As soon as I tucked into this offering, I understood why Mum has been nagging me to read her – Slider’s desert-dry viewpoint is a joy. He is an old fashioned copper who is heartily sick of all the new management-speak, but nonetheless straight as a dye without being remotely starchy. His irreverent humour bubbles continually away in the background, annoying his superiors and exasperating his subordinates. For a nice change, he isn’t some grizzled loner but has a happy marriage to a professional musician.

I liked the fact that the loss of a little girl isn’t just treated as some dry academic puzzle – there is a real sense of poignancy of a life unfulfilled as Slider and his team try to grapple with who had murdered her and buried her in the back garden. I also enjoyed the fact that we don’t have a CSI-type approach where they have shedloads of forensic evidence to answer all the questions. In fact, there is precious little to go on, except the faulty memories of those involved all those years ago.

As with all the best police procedural mysteries, there are a number of candidates and possibilities, though I did guess one of the major twists well before it was revealed. Not that it mattered all that much – I was too invested in the main characters to mind and besides, there were still some interesting developments. There is a lovely subplot that develops regarding one of Slider’s team and a youngster caught up in the system.
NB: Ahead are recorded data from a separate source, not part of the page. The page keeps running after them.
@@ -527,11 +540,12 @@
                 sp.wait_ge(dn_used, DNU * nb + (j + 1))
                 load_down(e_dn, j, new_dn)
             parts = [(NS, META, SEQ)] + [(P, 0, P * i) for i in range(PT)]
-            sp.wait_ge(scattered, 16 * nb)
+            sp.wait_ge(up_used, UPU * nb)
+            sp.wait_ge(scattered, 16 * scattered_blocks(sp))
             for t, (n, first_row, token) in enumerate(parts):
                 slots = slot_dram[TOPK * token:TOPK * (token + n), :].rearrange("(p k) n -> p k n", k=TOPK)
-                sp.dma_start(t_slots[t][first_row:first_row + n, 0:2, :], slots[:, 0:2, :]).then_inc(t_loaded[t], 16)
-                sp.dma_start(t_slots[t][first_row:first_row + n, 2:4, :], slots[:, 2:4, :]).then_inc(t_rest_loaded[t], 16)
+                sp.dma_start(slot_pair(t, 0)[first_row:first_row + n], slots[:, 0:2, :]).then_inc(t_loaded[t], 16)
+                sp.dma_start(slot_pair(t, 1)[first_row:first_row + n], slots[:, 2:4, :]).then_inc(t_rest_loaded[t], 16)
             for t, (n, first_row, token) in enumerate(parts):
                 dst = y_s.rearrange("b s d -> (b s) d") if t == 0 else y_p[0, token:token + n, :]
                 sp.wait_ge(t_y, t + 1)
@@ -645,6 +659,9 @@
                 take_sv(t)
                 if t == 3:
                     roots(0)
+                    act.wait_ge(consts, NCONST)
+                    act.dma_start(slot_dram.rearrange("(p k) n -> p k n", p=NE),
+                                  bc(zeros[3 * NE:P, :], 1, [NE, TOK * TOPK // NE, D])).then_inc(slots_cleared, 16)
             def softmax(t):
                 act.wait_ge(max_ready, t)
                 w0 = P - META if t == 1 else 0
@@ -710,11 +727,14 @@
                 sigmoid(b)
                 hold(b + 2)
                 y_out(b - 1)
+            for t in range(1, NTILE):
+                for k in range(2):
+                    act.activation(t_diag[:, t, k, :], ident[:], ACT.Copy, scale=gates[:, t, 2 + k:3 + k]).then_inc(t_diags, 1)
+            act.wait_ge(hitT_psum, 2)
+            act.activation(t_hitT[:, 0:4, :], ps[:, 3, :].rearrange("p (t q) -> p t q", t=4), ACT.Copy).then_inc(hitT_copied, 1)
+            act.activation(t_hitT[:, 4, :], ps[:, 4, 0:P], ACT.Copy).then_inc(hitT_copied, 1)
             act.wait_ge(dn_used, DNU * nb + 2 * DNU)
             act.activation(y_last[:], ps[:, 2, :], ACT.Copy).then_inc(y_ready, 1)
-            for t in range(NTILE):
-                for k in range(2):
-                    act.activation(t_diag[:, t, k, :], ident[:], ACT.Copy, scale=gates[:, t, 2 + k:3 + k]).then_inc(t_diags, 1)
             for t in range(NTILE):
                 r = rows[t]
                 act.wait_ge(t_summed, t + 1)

I appreciated the absence of any grisly details, undue violence or gore – but I certainly wouldn’t peg this in the cosy mystery genre. All in all, a thoroughly entertaining read that nicely got me through a day when I was feeling pretty wretched and it comes highly recommended. I’ve discovered that Harrod-Eagles is prolific as well as talented, so I shall definitely be getting hold of more D.I. Slider mysteries.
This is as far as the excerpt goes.